#### [About this task]
Count every line in the data that contains the word "slot", then report that number alone.

[Source records]

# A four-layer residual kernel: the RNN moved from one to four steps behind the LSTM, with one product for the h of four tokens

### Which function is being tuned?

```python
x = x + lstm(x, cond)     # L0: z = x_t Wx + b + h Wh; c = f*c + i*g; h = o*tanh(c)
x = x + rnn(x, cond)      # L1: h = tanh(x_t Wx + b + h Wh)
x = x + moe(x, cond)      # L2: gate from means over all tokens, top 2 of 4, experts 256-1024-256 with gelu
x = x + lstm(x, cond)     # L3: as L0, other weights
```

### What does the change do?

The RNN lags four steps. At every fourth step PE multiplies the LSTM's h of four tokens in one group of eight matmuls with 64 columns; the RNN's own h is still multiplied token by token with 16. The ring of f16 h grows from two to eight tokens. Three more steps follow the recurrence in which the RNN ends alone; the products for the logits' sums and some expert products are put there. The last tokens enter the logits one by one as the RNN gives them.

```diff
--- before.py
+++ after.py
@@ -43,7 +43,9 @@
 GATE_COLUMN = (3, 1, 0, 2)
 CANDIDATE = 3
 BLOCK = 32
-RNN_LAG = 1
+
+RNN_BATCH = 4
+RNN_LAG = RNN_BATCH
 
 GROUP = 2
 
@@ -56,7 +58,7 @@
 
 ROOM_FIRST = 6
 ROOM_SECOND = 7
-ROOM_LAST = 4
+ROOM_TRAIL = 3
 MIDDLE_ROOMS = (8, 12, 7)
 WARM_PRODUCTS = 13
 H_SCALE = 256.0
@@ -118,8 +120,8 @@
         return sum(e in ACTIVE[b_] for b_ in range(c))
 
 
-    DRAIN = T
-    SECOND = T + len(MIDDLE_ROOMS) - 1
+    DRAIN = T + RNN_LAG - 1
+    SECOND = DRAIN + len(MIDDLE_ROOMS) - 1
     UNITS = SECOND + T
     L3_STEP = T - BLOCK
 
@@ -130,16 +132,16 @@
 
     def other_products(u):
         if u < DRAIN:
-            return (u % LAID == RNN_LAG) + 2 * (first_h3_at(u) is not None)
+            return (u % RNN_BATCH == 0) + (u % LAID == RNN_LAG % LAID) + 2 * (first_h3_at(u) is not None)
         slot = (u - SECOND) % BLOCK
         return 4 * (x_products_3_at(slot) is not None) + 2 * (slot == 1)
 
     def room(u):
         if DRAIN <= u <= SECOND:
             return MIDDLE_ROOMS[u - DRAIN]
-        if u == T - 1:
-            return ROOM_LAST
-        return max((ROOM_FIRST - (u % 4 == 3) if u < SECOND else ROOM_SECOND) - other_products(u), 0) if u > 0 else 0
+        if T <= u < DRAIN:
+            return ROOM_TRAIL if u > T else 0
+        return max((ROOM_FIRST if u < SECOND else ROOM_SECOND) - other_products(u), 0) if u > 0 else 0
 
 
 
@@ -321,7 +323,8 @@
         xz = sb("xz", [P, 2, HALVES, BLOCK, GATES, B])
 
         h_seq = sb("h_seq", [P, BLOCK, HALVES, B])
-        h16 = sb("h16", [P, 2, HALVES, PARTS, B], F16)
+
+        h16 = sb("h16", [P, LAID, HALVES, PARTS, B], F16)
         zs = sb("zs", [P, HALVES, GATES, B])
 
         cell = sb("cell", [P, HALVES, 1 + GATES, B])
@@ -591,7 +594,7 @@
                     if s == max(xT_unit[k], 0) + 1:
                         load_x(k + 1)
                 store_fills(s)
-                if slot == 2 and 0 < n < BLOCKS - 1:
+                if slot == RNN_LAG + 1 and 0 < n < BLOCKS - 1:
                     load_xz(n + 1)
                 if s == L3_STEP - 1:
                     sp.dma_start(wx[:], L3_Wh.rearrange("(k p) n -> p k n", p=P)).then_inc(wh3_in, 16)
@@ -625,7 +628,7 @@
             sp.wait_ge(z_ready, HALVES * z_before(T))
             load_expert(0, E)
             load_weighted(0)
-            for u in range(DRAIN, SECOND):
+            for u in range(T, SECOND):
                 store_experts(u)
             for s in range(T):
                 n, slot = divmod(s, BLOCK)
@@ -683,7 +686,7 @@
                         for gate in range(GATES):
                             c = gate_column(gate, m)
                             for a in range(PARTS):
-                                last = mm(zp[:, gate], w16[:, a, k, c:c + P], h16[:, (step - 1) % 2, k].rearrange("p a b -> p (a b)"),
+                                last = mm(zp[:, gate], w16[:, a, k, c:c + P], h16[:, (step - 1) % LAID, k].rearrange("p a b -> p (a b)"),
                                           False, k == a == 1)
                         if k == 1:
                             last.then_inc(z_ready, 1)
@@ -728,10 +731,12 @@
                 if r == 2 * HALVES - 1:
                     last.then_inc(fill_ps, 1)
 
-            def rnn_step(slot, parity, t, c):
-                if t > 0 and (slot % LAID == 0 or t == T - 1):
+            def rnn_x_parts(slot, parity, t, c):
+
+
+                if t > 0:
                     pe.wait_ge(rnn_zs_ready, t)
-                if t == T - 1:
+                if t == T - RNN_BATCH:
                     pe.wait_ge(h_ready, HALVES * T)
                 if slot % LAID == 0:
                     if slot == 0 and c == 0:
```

#### [Result]
10